Select the lines below containing the word "source".

Dataset excerpts below:

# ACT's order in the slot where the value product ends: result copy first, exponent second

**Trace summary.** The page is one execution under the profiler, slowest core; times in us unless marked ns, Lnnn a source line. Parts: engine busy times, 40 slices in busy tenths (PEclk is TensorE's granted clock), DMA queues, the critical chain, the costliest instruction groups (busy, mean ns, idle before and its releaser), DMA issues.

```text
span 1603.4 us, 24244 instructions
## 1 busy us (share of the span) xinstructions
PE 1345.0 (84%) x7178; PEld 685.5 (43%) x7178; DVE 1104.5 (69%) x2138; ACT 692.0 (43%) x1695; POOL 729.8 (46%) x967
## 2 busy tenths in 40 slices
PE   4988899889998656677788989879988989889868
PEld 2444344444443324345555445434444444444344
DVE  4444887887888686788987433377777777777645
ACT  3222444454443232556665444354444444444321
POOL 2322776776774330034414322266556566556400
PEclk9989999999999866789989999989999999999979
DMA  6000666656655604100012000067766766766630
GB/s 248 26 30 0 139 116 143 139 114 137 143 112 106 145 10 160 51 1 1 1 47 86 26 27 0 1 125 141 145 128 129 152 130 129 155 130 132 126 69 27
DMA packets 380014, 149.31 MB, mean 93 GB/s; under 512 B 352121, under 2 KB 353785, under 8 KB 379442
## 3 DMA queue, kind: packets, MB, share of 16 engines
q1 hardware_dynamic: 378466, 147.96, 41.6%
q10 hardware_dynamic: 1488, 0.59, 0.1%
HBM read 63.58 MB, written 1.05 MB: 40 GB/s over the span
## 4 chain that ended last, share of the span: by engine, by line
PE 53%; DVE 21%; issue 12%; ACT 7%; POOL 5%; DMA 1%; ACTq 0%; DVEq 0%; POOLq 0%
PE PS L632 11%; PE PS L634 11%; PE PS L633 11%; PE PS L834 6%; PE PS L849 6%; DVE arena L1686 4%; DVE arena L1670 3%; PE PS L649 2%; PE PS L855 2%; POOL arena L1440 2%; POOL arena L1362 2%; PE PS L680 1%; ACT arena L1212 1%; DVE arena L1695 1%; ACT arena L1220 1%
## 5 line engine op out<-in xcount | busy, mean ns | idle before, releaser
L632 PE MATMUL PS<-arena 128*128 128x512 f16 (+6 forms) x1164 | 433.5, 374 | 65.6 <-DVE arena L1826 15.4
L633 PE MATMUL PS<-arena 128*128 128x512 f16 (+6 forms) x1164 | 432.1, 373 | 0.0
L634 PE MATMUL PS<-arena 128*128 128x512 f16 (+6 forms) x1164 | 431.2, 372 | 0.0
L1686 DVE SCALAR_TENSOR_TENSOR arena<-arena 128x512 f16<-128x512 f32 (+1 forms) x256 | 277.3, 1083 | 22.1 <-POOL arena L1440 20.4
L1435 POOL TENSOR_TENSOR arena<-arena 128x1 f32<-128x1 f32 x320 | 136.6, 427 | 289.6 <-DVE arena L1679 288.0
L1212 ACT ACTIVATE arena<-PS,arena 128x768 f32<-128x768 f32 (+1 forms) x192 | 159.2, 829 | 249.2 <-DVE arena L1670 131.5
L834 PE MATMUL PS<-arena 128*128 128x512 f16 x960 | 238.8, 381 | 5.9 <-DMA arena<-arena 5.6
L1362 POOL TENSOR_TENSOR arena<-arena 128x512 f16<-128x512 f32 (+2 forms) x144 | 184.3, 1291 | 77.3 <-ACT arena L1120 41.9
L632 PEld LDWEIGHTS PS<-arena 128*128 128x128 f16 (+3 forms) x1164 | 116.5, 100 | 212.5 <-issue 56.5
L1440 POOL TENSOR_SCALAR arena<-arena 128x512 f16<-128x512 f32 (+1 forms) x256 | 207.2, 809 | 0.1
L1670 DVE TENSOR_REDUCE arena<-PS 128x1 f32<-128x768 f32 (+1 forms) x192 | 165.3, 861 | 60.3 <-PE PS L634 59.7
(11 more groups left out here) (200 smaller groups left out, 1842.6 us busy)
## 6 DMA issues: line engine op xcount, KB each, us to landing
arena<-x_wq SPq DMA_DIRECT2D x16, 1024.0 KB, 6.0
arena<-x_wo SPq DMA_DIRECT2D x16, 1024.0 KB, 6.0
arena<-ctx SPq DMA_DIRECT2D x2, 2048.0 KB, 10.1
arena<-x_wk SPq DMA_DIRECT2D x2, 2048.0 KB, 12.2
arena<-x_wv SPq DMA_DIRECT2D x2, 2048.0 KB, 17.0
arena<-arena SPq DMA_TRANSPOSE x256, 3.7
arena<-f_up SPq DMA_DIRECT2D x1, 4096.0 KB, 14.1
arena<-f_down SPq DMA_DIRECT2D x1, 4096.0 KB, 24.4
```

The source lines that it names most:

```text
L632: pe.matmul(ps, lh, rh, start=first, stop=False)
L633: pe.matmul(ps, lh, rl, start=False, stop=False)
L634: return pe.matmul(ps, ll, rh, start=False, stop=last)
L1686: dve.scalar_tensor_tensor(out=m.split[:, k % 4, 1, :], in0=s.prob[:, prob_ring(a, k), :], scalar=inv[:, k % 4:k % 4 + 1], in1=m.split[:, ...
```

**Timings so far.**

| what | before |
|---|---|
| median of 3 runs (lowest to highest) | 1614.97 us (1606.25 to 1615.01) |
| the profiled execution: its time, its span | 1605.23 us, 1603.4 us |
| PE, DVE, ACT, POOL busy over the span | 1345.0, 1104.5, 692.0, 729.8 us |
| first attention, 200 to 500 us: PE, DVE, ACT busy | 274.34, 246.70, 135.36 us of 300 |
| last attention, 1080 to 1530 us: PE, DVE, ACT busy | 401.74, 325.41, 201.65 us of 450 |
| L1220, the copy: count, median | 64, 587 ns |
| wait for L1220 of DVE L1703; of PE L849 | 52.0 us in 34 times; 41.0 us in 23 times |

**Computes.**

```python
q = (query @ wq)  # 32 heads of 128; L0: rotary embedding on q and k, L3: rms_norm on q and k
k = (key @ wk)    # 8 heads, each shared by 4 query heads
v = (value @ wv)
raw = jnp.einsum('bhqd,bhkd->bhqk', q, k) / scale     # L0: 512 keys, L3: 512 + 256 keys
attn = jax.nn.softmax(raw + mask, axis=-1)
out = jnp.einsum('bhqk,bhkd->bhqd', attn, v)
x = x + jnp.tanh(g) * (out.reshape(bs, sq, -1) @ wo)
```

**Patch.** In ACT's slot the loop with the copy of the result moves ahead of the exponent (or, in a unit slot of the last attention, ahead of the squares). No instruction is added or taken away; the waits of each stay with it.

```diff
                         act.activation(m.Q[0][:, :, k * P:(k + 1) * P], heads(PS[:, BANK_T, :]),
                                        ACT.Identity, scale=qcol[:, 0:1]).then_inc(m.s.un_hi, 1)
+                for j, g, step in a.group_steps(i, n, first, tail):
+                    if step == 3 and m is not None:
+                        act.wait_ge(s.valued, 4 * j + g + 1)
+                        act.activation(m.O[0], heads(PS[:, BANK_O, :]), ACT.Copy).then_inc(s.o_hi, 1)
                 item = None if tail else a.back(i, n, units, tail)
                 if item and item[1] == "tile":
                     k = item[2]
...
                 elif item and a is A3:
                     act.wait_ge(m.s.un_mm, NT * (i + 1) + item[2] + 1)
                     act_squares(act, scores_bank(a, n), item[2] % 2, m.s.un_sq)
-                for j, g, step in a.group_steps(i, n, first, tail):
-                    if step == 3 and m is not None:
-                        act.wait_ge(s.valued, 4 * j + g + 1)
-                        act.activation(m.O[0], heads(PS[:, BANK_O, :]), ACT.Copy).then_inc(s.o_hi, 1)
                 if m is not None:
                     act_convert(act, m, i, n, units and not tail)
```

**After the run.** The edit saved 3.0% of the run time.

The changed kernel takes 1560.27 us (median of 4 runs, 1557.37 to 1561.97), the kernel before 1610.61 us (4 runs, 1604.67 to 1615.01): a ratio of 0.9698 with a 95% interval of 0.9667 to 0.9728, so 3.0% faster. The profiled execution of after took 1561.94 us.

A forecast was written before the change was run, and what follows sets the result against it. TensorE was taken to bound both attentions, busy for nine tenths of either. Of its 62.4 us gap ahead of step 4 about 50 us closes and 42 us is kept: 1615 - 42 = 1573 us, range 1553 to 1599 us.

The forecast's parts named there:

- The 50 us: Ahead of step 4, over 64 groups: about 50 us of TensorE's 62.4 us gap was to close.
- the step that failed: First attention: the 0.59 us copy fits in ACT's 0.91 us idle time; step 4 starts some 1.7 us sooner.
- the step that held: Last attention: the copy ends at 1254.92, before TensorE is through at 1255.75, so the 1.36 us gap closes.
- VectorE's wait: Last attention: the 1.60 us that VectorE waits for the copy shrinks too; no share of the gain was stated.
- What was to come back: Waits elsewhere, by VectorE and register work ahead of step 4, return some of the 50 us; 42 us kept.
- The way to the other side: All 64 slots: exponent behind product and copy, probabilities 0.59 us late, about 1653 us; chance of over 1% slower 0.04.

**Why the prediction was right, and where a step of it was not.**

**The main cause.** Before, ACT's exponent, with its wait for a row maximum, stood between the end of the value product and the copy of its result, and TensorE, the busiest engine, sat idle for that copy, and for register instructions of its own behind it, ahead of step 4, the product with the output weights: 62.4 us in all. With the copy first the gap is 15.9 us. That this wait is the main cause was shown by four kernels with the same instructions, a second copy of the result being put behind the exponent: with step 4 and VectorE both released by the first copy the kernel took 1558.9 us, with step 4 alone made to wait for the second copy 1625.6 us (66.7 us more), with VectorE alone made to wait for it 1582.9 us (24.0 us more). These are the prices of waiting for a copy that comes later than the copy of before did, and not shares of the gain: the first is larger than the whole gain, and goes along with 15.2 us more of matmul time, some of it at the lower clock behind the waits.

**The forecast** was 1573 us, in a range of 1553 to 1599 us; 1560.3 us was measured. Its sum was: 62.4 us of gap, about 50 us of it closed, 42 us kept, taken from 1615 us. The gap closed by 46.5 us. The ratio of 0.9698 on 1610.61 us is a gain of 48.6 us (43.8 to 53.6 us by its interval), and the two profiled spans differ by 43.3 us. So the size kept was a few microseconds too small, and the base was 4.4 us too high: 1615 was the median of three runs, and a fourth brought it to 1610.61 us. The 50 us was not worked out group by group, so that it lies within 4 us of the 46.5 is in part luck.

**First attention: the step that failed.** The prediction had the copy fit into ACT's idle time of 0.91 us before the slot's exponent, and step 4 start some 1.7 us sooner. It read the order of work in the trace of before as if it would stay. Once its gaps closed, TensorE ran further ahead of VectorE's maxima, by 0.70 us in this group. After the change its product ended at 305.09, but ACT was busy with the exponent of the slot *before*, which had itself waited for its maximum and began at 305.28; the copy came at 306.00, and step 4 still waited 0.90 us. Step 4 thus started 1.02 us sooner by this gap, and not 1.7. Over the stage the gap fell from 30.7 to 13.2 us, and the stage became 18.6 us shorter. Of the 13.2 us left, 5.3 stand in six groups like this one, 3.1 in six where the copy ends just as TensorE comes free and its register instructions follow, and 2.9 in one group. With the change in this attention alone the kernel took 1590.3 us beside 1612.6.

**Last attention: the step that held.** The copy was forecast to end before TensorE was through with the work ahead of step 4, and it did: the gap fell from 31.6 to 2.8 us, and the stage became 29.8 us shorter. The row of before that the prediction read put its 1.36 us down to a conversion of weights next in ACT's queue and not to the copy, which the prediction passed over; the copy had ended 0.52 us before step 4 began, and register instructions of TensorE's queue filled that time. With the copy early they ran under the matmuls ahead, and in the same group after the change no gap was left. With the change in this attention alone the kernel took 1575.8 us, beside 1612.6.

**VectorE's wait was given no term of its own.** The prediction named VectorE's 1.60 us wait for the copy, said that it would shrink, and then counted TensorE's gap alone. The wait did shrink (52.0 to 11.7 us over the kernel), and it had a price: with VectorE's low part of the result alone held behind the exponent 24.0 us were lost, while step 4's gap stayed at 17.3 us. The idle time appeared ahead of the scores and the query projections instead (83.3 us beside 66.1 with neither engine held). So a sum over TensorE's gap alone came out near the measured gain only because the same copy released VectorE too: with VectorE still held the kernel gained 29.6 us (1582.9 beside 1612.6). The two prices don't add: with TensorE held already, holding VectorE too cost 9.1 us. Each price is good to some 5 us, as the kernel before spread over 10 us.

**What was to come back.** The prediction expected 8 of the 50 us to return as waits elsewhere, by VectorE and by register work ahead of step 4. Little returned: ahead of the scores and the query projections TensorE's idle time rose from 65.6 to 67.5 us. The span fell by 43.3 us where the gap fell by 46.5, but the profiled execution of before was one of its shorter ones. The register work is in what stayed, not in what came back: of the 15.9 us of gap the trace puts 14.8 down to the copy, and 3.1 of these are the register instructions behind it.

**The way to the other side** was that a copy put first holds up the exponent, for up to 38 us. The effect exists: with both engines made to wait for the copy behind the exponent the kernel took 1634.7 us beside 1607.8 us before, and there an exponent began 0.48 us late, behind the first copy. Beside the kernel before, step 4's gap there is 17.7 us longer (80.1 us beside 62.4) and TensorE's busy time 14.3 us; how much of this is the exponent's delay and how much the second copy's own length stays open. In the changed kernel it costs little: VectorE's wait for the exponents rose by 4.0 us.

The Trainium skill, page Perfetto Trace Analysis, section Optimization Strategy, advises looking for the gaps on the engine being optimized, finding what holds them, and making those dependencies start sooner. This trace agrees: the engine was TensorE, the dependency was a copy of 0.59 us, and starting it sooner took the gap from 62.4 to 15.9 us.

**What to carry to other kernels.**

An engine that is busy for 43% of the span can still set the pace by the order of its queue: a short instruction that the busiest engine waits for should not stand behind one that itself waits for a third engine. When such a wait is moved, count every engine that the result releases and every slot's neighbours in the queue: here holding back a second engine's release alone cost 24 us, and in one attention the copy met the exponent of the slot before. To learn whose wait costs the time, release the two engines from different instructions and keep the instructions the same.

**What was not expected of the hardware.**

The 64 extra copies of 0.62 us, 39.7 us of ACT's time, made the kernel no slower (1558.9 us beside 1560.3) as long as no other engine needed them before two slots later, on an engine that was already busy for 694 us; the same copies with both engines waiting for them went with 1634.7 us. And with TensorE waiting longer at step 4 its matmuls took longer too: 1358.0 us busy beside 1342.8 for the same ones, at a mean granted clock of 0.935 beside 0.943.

End of Dataset excerpts.

__Response to the task__.
**Trace summary.** The page is one execution under the profiler, slowest core; times in us unless marked ns, Lnnn a source line. Parts: engine busy times, 40 slices in busy tenths (PEclk is TensorE's granted clock), DMA queues, the critical chain, the costliest instruction groups (busy, mean ns, idle before and its releaser), DMA issues.
The source lines that it names most:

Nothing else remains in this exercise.